* What you will do:
Scan the entries below for the word "shifts", then copy each line that holds it.

[Records for this task Boundary: Start]

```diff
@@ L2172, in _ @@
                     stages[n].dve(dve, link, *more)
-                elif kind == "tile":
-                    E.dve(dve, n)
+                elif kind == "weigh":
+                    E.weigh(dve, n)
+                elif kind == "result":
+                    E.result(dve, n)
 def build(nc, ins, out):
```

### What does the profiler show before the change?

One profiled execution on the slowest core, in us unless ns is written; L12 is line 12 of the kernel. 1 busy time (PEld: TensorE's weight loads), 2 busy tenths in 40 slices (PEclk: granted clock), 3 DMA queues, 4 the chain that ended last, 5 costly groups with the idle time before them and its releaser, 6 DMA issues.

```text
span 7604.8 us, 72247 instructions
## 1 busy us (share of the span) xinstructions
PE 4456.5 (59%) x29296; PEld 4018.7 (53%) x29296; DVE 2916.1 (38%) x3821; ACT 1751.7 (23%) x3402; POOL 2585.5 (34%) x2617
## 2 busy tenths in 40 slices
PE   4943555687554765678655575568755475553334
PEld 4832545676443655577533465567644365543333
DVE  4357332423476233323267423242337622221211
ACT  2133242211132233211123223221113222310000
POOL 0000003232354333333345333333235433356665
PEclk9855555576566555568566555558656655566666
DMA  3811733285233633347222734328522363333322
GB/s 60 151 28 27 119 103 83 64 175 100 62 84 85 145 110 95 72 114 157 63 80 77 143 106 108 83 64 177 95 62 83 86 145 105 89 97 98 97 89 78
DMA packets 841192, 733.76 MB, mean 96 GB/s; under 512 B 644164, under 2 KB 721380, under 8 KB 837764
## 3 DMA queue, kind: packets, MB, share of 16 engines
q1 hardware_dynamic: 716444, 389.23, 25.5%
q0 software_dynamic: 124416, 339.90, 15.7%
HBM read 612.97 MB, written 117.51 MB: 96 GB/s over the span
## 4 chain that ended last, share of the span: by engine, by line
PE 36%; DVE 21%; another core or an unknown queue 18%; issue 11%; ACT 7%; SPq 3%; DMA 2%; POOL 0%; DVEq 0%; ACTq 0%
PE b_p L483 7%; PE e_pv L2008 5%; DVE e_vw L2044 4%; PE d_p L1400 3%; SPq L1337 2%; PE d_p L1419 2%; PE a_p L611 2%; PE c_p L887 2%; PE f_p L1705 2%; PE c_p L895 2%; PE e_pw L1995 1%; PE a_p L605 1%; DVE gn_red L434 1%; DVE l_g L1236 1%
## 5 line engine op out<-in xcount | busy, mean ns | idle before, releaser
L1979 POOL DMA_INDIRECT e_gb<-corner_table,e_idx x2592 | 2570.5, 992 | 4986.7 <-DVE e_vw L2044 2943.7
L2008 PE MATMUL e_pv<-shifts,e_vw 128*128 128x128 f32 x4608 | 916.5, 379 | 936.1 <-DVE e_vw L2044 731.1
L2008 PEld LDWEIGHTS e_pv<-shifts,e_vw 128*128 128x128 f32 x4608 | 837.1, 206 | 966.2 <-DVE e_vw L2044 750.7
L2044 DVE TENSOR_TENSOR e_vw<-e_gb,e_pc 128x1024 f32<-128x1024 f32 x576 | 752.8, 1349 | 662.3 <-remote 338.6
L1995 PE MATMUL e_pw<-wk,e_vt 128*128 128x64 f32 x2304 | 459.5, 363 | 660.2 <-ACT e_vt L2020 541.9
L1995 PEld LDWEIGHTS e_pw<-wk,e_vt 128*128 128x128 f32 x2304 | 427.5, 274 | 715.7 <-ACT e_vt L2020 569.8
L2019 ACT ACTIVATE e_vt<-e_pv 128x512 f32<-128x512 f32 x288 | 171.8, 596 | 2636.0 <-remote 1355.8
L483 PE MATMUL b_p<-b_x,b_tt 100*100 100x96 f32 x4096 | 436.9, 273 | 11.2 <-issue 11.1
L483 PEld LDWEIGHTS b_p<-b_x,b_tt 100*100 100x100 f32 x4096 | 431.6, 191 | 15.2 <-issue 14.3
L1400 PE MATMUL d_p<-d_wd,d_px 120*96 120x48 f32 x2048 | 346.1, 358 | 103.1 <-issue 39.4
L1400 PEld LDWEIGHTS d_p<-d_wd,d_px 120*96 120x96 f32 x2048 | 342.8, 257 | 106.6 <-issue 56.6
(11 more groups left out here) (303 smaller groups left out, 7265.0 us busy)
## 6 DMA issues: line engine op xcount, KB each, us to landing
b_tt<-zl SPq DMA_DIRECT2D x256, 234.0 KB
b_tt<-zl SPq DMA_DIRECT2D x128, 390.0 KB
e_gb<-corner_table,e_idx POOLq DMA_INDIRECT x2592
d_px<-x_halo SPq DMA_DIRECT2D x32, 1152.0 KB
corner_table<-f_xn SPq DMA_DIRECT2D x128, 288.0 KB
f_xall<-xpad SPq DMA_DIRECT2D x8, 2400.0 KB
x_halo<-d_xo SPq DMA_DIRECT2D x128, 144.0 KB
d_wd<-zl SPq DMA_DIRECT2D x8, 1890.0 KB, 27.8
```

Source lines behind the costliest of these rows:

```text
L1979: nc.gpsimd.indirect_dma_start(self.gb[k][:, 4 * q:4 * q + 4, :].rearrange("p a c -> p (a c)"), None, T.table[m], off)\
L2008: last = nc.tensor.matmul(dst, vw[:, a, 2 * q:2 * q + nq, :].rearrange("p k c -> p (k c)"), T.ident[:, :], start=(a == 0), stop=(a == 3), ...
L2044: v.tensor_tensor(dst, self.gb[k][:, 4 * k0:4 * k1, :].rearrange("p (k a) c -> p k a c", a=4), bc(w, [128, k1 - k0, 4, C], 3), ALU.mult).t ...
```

[Records for this task Boundary: End]

* The completed task:
L2008 PE MATMUL e_pv<-shifts,e_vw 128*128 128x128 f32 x4608 | 916.5, 379 | 936.1 <-DVE e_vw L2044 731.1
L2008 PEld LDWEIGHTS e_pv<-shifts,e_vw 128*128 128x128 f32 x4608 | 837.1, 206 | 966.2 <-DVE e_vw L2044 750.7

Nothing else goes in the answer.